[Stored items from a collection]
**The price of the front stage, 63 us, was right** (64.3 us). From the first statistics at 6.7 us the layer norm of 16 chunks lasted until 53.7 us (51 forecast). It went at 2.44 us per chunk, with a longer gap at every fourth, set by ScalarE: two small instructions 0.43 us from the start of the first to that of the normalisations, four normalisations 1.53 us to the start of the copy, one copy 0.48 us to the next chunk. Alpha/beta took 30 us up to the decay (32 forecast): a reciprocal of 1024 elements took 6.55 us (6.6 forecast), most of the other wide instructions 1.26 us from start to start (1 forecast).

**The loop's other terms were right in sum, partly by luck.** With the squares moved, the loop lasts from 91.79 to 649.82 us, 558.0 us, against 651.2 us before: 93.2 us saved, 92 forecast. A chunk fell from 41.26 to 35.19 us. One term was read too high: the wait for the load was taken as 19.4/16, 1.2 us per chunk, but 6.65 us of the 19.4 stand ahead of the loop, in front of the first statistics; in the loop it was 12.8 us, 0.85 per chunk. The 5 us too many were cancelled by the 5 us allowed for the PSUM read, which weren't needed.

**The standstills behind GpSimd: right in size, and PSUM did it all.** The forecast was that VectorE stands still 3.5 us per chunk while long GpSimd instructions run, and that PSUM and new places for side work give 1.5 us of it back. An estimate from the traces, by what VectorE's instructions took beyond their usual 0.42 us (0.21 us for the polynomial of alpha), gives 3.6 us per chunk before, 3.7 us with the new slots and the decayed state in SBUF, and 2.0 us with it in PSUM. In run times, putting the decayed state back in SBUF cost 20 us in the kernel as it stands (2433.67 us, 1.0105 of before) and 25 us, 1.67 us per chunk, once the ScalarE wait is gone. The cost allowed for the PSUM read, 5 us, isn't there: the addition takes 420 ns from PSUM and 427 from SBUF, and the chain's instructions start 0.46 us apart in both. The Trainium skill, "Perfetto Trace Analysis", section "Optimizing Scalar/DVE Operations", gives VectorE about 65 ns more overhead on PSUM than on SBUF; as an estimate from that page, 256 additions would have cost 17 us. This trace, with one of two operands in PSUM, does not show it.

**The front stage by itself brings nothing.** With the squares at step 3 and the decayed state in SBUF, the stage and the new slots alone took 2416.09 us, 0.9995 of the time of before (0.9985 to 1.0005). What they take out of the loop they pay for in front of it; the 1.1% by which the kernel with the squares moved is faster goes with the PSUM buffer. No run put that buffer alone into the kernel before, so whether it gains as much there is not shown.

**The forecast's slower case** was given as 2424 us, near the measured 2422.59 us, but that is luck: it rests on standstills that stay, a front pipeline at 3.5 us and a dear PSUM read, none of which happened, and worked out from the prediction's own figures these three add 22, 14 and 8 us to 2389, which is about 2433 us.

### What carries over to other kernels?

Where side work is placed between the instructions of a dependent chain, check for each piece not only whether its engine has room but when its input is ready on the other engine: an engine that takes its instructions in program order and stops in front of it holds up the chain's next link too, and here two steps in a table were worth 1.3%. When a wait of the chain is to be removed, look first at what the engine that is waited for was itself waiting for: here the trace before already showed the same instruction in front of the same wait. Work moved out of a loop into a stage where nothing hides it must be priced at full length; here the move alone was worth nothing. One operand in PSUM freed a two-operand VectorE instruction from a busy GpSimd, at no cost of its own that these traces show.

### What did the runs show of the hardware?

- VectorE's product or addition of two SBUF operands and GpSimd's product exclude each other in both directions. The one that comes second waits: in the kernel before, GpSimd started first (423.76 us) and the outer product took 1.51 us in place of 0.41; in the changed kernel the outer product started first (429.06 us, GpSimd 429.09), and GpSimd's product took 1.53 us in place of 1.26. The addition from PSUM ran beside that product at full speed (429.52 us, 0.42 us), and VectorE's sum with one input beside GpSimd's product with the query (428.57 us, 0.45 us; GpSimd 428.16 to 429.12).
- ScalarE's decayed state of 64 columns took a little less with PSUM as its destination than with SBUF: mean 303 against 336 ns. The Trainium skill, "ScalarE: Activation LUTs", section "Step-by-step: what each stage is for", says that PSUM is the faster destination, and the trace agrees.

ACTIVITY: Taking the entries above, write out exactly the lines starting with the line containing "about 2433 us." and going on through the line containing "### What did the runs show of the hardware?", both included, and nothing else.

SOLVED PROBLEM:
**The forecast's slower case** was given as 2424 us, near the measured 2422.59 us, but that is luck: it rests on standstills that stay, a front pipeline at 3.5 us and a dear PSUM read, none of which happened, and worked out from the prediction's own figures these three add 22, 14 and 8 us to 2389, which is about 2433 us.

### What carries over to other kernels?

Where side work is placed between the instructions of a dependent chain, check for each piece not only whether its engine has room but when its input is ready on the other engine: an engine that takes its instructions in program order and stops in front of it holds up the chain's next link too, and here two steps in a table were worth 1.3%. When a wait of the chain is to be removed, look first at what the engine that is waited for was itself waiting for: here the trace before already showed the same instruction in front of the same wait. Work moved out of a loop into a stage where nothing hides it must be priced at full length; here the move alone was worth nothing. One operand in PSUM freed a two-operand VectorE instruction from a busy GpSimd, at no cost of its own that these traces show.

### What did the runs show of the hardware?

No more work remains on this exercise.